A deeper analysis of variation in US Food and Drug Administration (FDA) review times for oncology drugs compared with the rest of the pipeline also yielded some interesting differences. From 2007–2011, oncology drugs tended to spend 10 months longer in clinical development than did non-oncology drugs, but 10 months less time under review. “Factors likely to account for these disparities include difficulties experienced during development for oncology drugs due to smaller patient populations for recruitment and longer periods for evaluation of treatment response,” the authors write. From 2007–2011, it took the FDA around 7 months on average to review oncology drugs versus 17 months for non-oncology drugs.

Whereas the total development time for oncology small molecules stayed the same between 2002–2006 and 2007–2011 (at around 7.6 years), it dropped by almost 2.5 years for oncology biologics (from 8.9 years to 6.4 years).

The analysis also showed that from 2007–2011 the FDA was faster than the European Medicines Agency (EMA) at reviewing oncology drugs (7 months versus 15 months), but slower at reviewing non-oncology drugs (17 months versus 13 months).

“Moreover, while oncology products received a greater share of all special program designations [that is, orphan product and fast-track designations and accelerated approvals] in the U.S. ... there was little difference in the approval times between products that had a special designation and those that did not,” the authors also write.

Cytoskeletal motor protein researchers win Lasker award

This year's Albert Lasker Basic Medical Research Award went to three researchers for their study of cytoskeletal motor proteins, work that helped show the way to novel drug targets.

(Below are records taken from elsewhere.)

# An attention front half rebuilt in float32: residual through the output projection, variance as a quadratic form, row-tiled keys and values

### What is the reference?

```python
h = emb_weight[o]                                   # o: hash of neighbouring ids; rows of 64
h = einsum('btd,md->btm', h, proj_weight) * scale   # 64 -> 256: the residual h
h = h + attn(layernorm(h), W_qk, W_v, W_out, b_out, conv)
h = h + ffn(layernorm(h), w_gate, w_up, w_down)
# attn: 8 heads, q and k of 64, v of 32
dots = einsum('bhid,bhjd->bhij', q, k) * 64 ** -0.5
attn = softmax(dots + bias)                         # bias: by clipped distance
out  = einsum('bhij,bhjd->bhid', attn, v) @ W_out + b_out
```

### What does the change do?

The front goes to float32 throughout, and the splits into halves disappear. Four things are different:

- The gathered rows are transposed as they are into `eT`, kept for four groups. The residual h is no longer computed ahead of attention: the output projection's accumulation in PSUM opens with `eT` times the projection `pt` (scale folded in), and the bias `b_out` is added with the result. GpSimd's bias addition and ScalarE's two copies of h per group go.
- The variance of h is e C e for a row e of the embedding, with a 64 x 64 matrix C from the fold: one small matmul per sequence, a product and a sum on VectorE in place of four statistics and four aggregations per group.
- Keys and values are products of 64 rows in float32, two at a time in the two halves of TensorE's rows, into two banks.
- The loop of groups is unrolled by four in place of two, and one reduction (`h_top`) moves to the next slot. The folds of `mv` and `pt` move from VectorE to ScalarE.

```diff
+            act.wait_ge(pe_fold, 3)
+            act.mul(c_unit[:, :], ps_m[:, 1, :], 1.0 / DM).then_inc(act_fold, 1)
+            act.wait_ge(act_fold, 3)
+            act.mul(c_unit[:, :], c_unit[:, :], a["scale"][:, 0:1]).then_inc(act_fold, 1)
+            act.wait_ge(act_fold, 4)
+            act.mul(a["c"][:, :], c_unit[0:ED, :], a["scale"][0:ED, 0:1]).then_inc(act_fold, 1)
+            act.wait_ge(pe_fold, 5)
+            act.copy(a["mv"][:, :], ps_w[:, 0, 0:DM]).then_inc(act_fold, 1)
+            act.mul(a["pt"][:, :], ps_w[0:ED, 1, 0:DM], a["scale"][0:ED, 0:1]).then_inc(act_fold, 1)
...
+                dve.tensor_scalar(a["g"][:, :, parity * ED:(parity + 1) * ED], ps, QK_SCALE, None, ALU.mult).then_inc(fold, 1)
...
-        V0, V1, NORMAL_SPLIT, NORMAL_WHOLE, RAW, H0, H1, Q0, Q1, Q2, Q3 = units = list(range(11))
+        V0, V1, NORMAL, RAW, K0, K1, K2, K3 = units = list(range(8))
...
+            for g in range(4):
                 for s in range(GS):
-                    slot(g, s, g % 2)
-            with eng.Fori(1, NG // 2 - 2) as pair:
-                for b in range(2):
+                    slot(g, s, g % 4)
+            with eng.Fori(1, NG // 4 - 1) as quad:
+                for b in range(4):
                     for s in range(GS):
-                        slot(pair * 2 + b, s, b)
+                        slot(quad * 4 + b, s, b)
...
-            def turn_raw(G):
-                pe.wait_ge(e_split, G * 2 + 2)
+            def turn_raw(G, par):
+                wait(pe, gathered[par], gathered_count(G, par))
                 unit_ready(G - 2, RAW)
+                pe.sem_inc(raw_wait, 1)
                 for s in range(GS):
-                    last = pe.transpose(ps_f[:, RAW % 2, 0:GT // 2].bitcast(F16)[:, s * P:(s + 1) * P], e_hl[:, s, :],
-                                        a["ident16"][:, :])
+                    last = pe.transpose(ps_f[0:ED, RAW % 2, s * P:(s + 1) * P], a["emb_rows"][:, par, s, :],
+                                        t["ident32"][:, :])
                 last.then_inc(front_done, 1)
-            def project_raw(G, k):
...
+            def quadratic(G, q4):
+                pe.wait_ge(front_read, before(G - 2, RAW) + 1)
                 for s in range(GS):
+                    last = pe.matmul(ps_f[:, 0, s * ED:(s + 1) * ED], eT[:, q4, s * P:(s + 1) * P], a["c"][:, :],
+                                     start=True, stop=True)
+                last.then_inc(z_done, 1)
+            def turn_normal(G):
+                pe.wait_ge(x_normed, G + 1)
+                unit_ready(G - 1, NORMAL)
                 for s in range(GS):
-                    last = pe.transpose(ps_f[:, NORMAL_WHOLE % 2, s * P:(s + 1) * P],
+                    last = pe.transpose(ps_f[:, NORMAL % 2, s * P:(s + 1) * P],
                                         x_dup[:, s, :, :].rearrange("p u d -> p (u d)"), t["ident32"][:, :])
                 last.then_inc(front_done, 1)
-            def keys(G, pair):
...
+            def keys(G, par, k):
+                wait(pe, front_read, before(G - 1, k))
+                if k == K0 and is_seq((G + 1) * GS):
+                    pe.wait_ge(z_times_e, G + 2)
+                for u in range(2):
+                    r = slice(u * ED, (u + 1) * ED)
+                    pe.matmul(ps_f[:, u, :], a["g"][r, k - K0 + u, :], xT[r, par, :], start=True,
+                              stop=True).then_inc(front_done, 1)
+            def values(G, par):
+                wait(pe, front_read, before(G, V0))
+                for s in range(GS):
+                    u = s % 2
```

The lowdown: Michael Sheetz, of Columbia University, James Spudich, of Stanford University School of Medicine, and Ronald Vale, of the University of California, San Francisco, were recognized with the Lasker award for figuring out how to “reconstitute motility from its constituent parts in the laboratory” and for discovering “the motor protein kinesin and unveil[ing] key aspects of the process by which molecular engines convert chemical energy into mechanical work”.

Because of the important role of motor proteins like myosin and kinesin in pathophysiology, the researchers' pioneering work has helped lay the foundation for several cytoskeletal motor protein-targeting drugs. Cytokinetics' and Amgen's omecamtiv mecarbil activates myosin, increasing cardiac contractility, and is in Phase II development for both acute and congestive heart failure. Kinesin-targeting drugs are in development as anticancer agents because kinesins have a key role in separating spindles during mitosis. Array's ARRY-520 is in Phase II trials in multiple myeloma, for example, and Lilly's litronesib (LY2523355) is in Phase II trials for eight different solid tumours.

The Lasker–DeBakey Clinical Medical Research Award recognized Roy Calne, of the University of Cambridge, and Thomas Starzl, of the University of Pittsburgh, for their contributions to liver transplantation. During their studies they tested immunosuppressants including Astellas' tacrolimus, Wyeth's sirolimus (rapamycin) and Sanofi's alemtuzumab.

There is little ongoing active clinical development of new immunosuppressants for the prevention of liver transplant rejection, but Novartis's mammalian target of rapamycin (mTOR) inhibitor everolimus — which is approved for prevention of kidney (and, in the European Union, heart) transplant rejection — is under regulatory review for this indication on both sides of the Atlantic.